THE GYMBOREE CORPORATION EXECUTIVE BONUS PLAN

EX-10.5 22 dex105.htm THE GYMBOREE CORPORATION EXECUTIVE BONUS PLAN The Gymboree Corporation Executive Bonus Plan

Exhibit 10.5

THE GYMBOREE CORPORATION

EXECUTIVE BONUS PLAN

The purpose of this Executive Bonus Plan (the “Plan”) is to provide incentives for certain executives and other key employees of The Gymboree Corporation (the “Company”) to achieve a sustained, high level of financial success and other measures of success for the Company.

I. ADMINISTRATION

The Plan will be administered by the Compensation Committee of the Board of Directors of the Company. The Compensation Committee or subcommittee administering the Plan is referred to herein as the “Committee.” The Committee may delegate to other persons administrative functions that do not involve discretion. The Committee shall have the authority to interpret this Plan, and any interpretation or decision by the Committee with regard to any questions arising under the Plan shall be final and conclusive on all participants in the Plan.

II. ELIGIBILITY; PARTICIPANTS

The Committee shall select, from among those eligible employees (including executive officers and other key employees of the Company), the persons who shall from time to time participate in the Plan. Participation by an individual with respect to one award under the Plan shall not entitle the individual to participate with respect to subsequent awards, if any.

III. GRANT OF AWARDS

The term “Award” as used in the Plan means a cash award opportunity that is granted to a Participant with respect to the performance period (the “Performance Period”) to which the Award relates. A Participant who is granted an Award shall be entitled to a payment, if any, under the Award only if all conditions to payment have been satisfied in accordance with the Plan and the terms of the Award. Except as otherwise specified by the Committee in connection with the grant of an Award, the Performance Period applicable to Awards under the Plan shall be the fiscal year of the Company. The Committee shall select the Participants, if any, who are to receive Awards for such Performance Period and, in the case of each Award, shall establish the Performance Goals (as defined in Section IV below) applicable to the Award; the amount or amounts that will be payable (subject to adjustment in accordance with Section V) if the Performance Goals are achieved; and such other terms and conditions as the Committee deems appropriate with respect to the Award.

IV. PERFORMANCE GOALS

As used in the Plan, the term “Performance Goal” means any financial or other measure of performance (including individual performance) established by the Committee.

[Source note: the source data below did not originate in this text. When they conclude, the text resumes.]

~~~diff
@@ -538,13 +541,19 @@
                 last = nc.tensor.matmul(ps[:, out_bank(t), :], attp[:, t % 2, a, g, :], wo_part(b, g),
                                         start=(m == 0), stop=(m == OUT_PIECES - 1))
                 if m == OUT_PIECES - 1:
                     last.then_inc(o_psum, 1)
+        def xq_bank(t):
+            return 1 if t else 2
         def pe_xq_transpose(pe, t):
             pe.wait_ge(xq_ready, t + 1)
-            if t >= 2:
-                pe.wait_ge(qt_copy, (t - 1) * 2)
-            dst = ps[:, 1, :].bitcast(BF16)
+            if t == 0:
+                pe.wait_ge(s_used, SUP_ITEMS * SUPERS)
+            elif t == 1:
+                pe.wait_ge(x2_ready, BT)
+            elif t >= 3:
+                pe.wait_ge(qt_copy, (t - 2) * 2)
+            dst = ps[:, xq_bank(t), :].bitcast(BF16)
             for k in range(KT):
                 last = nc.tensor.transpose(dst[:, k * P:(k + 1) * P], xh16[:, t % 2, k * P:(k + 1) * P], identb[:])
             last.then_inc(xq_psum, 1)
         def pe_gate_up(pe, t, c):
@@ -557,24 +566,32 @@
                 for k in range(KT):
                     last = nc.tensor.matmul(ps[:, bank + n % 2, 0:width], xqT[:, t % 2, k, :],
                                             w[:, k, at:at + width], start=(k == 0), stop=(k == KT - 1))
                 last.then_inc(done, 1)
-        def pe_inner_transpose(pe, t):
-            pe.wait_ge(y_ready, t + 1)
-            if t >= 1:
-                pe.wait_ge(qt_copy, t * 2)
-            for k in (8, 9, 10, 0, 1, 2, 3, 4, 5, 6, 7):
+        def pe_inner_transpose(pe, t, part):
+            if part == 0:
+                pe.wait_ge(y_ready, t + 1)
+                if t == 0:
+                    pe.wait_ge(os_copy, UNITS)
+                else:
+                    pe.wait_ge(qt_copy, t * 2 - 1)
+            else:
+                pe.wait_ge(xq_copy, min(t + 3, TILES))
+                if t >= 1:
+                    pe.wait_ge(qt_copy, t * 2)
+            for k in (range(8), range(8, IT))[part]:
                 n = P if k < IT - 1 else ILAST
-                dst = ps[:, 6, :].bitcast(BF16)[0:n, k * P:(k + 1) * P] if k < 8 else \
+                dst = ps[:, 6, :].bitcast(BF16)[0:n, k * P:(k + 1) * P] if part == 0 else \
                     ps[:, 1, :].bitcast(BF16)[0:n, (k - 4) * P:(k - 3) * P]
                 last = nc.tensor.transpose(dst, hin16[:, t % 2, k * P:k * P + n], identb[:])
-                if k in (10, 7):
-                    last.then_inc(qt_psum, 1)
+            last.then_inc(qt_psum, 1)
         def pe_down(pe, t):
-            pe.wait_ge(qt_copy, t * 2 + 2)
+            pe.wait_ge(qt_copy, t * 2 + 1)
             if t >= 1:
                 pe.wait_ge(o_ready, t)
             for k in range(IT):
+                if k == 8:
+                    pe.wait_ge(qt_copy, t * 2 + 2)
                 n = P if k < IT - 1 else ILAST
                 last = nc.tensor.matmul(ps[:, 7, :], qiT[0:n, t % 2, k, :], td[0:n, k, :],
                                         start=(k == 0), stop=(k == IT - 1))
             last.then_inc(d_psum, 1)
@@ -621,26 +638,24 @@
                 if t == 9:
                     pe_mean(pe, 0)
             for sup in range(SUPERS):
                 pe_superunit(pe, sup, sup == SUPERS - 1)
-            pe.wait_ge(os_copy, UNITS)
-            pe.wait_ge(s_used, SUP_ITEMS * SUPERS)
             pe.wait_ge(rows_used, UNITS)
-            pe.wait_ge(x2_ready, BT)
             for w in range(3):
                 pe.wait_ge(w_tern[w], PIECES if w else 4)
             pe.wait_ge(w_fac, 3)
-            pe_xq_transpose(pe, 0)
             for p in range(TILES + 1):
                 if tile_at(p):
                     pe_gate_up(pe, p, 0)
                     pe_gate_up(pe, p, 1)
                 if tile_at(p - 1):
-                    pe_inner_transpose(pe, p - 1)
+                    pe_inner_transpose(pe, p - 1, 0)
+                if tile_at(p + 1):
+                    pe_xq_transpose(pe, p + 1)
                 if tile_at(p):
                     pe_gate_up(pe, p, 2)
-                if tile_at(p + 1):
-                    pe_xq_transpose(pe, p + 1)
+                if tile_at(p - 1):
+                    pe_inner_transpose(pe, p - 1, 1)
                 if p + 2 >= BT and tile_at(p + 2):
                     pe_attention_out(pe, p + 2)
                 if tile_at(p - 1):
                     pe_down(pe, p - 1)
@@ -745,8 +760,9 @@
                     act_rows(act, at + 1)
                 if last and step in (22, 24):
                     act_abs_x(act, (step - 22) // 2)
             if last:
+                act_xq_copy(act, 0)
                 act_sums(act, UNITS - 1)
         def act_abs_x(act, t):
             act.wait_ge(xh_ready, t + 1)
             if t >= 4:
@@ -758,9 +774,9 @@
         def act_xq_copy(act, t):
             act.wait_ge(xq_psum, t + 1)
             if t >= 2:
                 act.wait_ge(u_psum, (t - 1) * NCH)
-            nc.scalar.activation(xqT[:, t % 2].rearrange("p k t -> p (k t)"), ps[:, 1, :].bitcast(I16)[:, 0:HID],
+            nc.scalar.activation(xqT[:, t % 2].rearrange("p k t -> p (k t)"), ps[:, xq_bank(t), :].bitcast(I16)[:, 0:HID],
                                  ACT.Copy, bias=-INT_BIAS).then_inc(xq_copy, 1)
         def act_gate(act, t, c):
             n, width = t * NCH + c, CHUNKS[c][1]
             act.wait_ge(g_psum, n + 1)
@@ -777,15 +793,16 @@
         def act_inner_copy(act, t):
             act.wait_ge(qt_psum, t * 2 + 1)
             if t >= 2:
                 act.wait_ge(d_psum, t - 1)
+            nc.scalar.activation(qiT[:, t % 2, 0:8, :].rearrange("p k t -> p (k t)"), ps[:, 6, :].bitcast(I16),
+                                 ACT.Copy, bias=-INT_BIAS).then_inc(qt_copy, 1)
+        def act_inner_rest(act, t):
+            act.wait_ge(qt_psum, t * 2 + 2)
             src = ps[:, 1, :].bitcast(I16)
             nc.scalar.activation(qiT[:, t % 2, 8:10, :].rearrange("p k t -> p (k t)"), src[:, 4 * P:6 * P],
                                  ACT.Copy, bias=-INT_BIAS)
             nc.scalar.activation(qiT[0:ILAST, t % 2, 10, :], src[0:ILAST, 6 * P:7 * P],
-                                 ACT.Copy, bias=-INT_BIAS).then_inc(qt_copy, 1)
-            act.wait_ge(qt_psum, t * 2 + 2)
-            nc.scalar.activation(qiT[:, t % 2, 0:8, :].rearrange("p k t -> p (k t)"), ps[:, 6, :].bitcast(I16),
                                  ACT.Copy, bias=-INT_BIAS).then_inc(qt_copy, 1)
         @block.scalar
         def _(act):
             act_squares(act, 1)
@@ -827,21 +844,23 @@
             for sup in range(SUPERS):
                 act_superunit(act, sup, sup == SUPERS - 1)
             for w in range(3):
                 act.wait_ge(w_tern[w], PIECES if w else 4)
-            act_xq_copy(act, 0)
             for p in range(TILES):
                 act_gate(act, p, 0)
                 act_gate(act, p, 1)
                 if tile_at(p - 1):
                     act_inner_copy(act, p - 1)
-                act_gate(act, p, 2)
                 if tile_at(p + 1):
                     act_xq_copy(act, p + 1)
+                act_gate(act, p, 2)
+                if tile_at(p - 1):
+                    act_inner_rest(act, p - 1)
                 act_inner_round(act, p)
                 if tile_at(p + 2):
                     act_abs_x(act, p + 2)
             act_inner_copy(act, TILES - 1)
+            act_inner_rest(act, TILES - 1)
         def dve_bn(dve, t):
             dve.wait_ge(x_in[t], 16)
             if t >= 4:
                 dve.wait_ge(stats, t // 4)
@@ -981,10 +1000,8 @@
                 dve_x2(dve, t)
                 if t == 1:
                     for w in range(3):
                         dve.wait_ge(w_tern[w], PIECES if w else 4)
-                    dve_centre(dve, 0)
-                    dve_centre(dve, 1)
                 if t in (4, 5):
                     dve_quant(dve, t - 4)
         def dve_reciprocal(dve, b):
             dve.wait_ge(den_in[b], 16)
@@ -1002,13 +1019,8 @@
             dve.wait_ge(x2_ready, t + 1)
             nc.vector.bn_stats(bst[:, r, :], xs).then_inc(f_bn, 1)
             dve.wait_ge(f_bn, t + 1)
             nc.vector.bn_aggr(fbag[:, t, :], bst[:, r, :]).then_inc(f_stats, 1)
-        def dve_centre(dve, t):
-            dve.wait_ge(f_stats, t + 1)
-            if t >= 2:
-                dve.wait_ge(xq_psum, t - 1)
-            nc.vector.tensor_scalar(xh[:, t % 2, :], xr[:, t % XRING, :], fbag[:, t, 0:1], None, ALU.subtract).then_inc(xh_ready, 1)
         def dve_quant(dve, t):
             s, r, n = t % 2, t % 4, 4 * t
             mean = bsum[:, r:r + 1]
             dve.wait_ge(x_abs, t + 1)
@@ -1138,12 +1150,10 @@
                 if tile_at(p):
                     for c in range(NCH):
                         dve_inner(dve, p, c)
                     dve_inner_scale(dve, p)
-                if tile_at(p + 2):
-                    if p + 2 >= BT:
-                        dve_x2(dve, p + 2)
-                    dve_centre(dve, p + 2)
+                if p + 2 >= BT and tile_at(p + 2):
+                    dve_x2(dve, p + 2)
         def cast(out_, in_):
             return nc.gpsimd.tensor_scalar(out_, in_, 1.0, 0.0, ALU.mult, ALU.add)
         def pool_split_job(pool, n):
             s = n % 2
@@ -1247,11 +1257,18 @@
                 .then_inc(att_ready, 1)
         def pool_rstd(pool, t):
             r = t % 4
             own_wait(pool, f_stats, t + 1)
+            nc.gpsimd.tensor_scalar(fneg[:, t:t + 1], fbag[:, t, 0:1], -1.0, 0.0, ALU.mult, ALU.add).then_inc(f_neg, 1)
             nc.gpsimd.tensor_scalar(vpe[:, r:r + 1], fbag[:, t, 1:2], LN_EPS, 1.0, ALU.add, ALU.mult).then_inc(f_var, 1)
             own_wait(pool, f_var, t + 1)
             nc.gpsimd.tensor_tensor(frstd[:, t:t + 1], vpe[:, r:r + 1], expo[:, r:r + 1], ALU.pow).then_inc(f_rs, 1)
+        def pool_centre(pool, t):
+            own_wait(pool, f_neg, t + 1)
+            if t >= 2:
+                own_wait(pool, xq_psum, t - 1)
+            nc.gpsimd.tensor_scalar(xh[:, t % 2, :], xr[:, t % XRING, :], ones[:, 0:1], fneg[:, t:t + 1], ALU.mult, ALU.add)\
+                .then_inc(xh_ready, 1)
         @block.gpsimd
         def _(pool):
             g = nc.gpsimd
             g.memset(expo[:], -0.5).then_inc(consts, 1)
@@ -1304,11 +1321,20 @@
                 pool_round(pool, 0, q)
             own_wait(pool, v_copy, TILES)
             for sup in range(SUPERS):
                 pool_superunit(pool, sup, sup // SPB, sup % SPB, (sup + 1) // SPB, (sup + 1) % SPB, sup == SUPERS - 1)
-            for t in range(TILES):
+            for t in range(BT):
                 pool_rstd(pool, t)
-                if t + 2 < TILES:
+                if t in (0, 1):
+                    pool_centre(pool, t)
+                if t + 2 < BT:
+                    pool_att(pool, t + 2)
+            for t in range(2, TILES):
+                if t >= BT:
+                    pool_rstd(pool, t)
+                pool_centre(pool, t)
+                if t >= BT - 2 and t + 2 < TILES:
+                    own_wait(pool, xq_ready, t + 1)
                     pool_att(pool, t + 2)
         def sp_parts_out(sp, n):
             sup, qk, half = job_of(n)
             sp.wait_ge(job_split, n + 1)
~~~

An Award may specify more than one Performance Goal and, with respect to any Performance Goal, may specify levels of achievement at which different levels of payment may be earned.


V. AMOUNT PAYABLE UNDER AWARDS

Following the close of a Performance Period, the Committee shall determine whether and to what extent, if at all, the Performance Goal or Goals applicable to each Award granted for the Performance Period have been satisfied. The Committee shall then determine the actual payment, if any, under each Award. The Committee may, in its sole and absolute discretion and with or without specifying its reasons for doing so, adjust the amount payable under an Award for a Performance Period, including, without limitation, by reducing the actual payment to be made under such Award to zero. The Committee may exercise the discretion described in the immediately preceding sentence either in individual cases or in ways that affect more than one Participant.

VI. PAYMENT UNDER AWARDS

Except as otherwise provided in this Section VI, all payments under the Plan will be made after the right to payment vests and in all events by March 15 of the calendar year following the calendar year in which the right to payment vests (or, if later, by the 15th day of the third month following the end of the Company’s taxable year in which the right to payment vests). For purposes of the foregoing sentence, a right to payment will be treated as having vested when it is no longer subject to a substantial risk of forfeiture. Payments hereunder are intended to fall under the short-term deferral exception to Section 409A of the Internal Revenue Code of 1986, as amended, and the regulations thereunder (“Section 409A”), and shall be construed and administered accordingly. Notwithstanding the foregoing, (i) if the documentation establishing the Award provides a specified and objectively determinable payment date or schedule that satisfies the requirements of Section 409A, payment under an award may be made in accordance with such date or schedule, and (ii) the Committee may, but need not, permit a participant to defer payment of an Award beyond the date that the Award would otherwise be payable, provided that any such deferral shall be made in accordance with and subject to the applicable requirements of Section 409A.

VII. MISCELLANEOUS

(a) All payments under the Plan shall be subject to reduction for applicable tax and other legally or contractually required withholdings.

(b) The Committee may amend the Plan at any time and from time to time. The Committee may at any time terminate the Plan.

(c) Except as otherwise determined by the Committee, no payment shall be made under an Award unless the Participant is employed by the Company on the last day of the Performance Period applicable to the Award.

(d) No person shall have any claim or right to be granted an Award, nor shall the selection for participation in the Plan for any Performance Period be construed as giving a Participant the right to be retained in the employ of the Company for that Performance Period or for any other period.